NEWS

RUU Status IKN Baru Masih Mengandung Perdebatan, Apa Saja Poinnya?

Penyusunan RUU ini harus sejalan dengan amanat konstitusi.

RUU Status IKN Baru Masih Mengandung Perdebatan, Apa Saja Poinnya?Konsultasi Publik Pansus RUU tentang IKN di Universitas Hasanuddin Rabu (12/1). (FORTUNEIDN)
12 January 2022
Follow Fortune Indonesia untuk mendapatkan informasi terkini. Klik untuk follow WhatsApp Channel & Google News

Jakarta, FORTUNE –  Rencana pembangunan Ibu Kota Negara (IKN) baru ke Penajam Paser Utara Kalimantan Timur terus berjalan. Rancangan Undang-Undang (RUU) terkait IKN masih terus dimatangkan sejumlah pihak, termasuk Konsultasi Publik Pansus RUU tentang IKN yang masih mengandung sejumlah perdebatan. 

Anggota DPR RI, Hamka Baco Kady, mengatakan, salah satu yang menjadi perdebatan dalam rapat Pansus RUU di DPR adalah status dari IKN di Kalimantan Timur, yang mana Badan Perencanaan Pembangunan Nasional (Bappenas) mengusulkan berbentuk otorita yang bersifat ad hoc. SedangkanDPR merumuskannya dalam pemerintahan daerah khusus, seperti yang sudah berjalan di Jakarta saat  ini.

“Perdebatan kami kala itu, apakah setingkat Menteri itu dapat mengelola pemerintahan juga? Kalau kita itu mengusulkan, bila bentuknya otorita sifatnya hanya pembangunan saja,” kata Hamka di kanal Youtube Unhas (12/1). “Otorita itu sifatnya ad hoc (sementara) dan lamanya akan kita bicarakan.”

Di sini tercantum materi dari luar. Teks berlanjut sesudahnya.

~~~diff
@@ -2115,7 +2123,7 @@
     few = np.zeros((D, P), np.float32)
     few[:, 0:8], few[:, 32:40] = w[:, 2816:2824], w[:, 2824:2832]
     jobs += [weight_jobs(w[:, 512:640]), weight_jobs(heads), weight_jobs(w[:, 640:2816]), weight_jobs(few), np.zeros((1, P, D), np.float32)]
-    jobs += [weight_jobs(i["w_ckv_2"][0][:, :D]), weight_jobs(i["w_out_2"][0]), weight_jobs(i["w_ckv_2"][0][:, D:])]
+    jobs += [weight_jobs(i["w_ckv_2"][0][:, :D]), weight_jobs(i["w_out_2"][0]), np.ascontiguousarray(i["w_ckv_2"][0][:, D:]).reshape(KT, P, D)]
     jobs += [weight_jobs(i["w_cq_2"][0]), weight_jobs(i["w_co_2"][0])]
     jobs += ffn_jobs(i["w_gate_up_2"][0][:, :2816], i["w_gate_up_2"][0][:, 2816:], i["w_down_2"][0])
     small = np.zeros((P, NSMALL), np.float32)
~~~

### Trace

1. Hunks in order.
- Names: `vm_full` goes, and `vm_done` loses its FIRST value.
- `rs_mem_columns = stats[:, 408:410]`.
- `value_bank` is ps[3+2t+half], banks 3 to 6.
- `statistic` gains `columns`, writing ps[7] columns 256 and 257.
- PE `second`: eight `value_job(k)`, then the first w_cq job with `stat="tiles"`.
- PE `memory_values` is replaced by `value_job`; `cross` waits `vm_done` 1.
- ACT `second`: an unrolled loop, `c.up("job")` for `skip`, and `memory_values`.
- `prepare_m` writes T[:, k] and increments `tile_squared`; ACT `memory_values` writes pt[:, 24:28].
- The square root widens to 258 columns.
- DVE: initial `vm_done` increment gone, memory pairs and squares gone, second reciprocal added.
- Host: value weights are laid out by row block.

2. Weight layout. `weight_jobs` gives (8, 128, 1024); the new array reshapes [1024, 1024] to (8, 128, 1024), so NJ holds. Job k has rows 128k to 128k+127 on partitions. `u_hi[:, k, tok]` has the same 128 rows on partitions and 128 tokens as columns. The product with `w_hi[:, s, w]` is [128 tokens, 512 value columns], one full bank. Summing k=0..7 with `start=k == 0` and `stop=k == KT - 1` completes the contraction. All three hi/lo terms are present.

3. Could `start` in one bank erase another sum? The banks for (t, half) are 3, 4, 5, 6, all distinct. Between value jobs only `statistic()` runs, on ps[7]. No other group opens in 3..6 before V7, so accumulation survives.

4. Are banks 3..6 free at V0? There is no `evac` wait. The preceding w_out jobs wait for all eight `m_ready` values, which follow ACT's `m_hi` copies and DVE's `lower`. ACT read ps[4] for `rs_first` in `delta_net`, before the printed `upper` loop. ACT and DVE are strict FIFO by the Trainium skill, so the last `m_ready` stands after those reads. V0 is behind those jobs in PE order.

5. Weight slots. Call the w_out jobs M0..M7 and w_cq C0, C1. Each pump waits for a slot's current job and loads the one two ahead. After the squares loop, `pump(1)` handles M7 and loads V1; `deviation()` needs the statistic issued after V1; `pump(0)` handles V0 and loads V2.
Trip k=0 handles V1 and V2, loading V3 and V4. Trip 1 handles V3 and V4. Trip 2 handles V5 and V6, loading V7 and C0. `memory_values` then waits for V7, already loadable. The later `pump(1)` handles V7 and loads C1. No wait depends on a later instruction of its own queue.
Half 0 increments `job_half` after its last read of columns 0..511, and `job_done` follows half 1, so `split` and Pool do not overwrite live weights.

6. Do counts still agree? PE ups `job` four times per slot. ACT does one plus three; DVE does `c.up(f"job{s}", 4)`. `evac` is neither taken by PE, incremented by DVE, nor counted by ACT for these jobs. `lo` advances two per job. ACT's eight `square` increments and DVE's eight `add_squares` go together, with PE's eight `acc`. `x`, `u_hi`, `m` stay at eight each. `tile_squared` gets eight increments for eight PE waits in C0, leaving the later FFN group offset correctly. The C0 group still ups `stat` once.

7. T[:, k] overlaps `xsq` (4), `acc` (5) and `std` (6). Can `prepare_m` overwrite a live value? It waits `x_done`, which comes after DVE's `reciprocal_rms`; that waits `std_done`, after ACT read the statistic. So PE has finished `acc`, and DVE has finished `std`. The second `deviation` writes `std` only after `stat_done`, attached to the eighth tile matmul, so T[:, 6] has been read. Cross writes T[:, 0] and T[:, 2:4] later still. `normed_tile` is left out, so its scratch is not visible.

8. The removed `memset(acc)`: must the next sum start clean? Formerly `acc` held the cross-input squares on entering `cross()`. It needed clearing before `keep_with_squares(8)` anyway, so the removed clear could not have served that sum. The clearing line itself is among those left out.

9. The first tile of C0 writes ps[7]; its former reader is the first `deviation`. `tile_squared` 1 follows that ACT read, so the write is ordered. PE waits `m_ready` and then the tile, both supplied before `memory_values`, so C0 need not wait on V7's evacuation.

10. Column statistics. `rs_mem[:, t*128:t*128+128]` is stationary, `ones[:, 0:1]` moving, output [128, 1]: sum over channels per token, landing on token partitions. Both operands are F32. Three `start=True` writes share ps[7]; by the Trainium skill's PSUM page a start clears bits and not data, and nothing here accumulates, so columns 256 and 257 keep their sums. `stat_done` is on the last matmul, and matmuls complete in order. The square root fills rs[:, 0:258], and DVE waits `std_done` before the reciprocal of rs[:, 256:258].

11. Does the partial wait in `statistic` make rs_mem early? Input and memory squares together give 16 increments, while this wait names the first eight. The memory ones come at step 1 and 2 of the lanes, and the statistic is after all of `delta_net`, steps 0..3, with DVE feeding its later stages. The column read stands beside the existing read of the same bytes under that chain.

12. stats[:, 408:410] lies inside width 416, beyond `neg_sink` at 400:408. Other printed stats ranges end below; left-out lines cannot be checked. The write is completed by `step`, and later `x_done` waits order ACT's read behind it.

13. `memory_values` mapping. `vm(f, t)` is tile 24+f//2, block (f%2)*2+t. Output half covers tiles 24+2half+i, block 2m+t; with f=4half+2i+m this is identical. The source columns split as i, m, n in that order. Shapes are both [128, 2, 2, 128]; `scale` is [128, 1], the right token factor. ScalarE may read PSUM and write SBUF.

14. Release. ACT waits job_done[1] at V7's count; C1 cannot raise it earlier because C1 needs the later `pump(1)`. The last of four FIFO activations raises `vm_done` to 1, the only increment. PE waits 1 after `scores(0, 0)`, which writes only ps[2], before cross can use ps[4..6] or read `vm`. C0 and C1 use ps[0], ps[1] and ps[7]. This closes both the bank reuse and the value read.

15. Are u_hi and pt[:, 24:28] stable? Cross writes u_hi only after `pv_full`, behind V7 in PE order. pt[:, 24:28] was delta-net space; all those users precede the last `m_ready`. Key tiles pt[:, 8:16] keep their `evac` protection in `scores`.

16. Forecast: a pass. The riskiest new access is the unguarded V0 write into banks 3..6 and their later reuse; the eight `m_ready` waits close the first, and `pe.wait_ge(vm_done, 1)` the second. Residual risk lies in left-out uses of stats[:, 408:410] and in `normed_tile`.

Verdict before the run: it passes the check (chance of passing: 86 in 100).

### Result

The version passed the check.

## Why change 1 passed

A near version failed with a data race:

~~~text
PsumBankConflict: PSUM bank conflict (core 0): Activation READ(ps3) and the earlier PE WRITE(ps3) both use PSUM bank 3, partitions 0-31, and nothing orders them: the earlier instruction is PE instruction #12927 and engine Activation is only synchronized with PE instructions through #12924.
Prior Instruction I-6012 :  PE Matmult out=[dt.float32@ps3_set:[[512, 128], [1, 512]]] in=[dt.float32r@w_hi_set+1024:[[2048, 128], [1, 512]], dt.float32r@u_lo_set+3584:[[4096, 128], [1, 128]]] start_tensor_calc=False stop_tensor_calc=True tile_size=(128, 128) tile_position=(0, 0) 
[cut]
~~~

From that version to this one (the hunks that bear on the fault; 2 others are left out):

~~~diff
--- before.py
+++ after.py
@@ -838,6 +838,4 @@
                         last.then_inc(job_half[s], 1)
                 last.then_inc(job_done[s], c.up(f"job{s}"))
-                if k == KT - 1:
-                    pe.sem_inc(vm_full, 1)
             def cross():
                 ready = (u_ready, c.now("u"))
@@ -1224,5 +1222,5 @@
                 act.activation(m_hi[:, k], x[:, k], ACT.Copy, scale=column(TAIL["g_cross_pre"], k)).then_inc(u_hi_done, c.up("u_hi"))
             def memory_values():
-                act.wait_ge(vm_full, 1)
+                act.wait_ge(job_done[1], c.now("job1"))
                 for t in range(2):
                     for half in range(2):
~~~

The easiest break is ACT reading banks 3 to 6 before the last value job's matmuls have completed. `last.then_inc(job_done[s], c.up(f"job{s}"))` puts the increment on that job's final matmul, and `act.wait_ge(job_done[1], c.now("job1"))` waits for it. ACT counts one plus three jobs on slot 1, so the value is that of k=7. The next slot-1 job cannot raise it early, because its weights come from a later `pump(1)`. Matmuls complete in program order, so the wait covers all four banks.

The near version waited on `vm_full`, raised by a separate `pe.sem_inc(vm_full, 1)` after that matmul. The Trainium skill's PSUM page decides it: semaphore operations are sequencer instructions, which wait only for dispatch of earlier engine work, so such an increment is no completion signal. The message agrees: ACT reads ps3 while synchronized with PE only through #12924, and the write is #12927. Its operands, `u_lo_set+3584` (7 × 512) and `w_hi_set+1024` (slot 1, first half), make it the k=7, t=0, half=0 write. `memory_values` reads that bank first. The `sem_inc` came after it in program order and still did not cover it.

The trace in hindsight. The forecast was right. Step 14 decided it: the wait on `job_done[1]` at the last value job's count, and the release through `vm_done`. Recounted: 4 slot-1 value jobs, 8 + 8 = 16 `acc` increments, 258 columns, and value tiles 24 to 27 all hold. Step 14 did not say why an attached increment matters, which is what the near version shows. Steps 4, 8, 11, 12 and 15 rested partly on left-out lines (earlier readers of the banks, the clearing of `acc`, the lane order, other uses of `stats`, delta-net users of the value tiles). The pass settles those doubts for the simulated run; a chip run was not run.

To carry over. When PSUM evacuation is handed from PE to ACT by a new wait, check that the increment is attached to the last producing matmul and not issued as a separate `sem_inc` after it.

Perumusan status IKN harus sesuai konstitusi

Sejalan dengan Hamka, Prof Junda, salah seorang Guru Besar di Fakultas Ilmu Sosial dan Politik, Unhas, menegaskan bahwa jika status otorita ditetapkan bagi IKN, kepala pemerintahan yang setingkat dengan Menteri ini harus mempunyai batas penugasan.

“Karena kalau memang sifatnya ad hoc, apabila status IKN kembali seperti semula, maka otomatis tugas kepala pemerintahan otorita akan selesai,” kata Prof Juanda dalam konsultasi publik.

Selanjutnya, Prof Juanda pun mendukung DPR RI untuk membentuk IKN dengan status pemerintahan daerah khusus seperti yang sudah dirumuskan. “Hal ini diamanatkan dalam UUD 1945 pasal 18B,” katanya. “Oleh karena itu, di dalam penyusunan RUU ini harus sejalan dengan koridor yang diamanatkan konstitusi.”

Penyusunan RUU terkesan terburu-buru

Pendapat lain datang dari DR Hasrul, Wakil Dekan III Fakultas Hukum Unhas. Ia merasa penyusunan RUU yang tengah dilakukan oleh DPR RI terkesan terburu-buru. Sementara ada biaya yang masih harus ditanggung pemerintah sekitar Rp6.000 triliun.

“Janganlah terburu-buru. Kenapa? Kasus UU KPK terburu-buru akhirnya makan korban. UU Cipta Kerja dibikin buru-buru akhirnya Mahkamah Konstitusi batalkan dua tahun. Takutnya, ini (UU IKN) dibikin buru-buru, karena saya liat tannggal 3 November masuk, 18 januari sudah mau disahkan,” kata Hasrul.

Hasrul berharap, masukan yang diberikan oleh kalangan akademisi di Unhas dapat didengar oleh para pemangku kepentingan yang menyusun RUU IKN. “Sering kita ikuti acara seperti ini, tapi kadang enggak didengar,” ucapnya.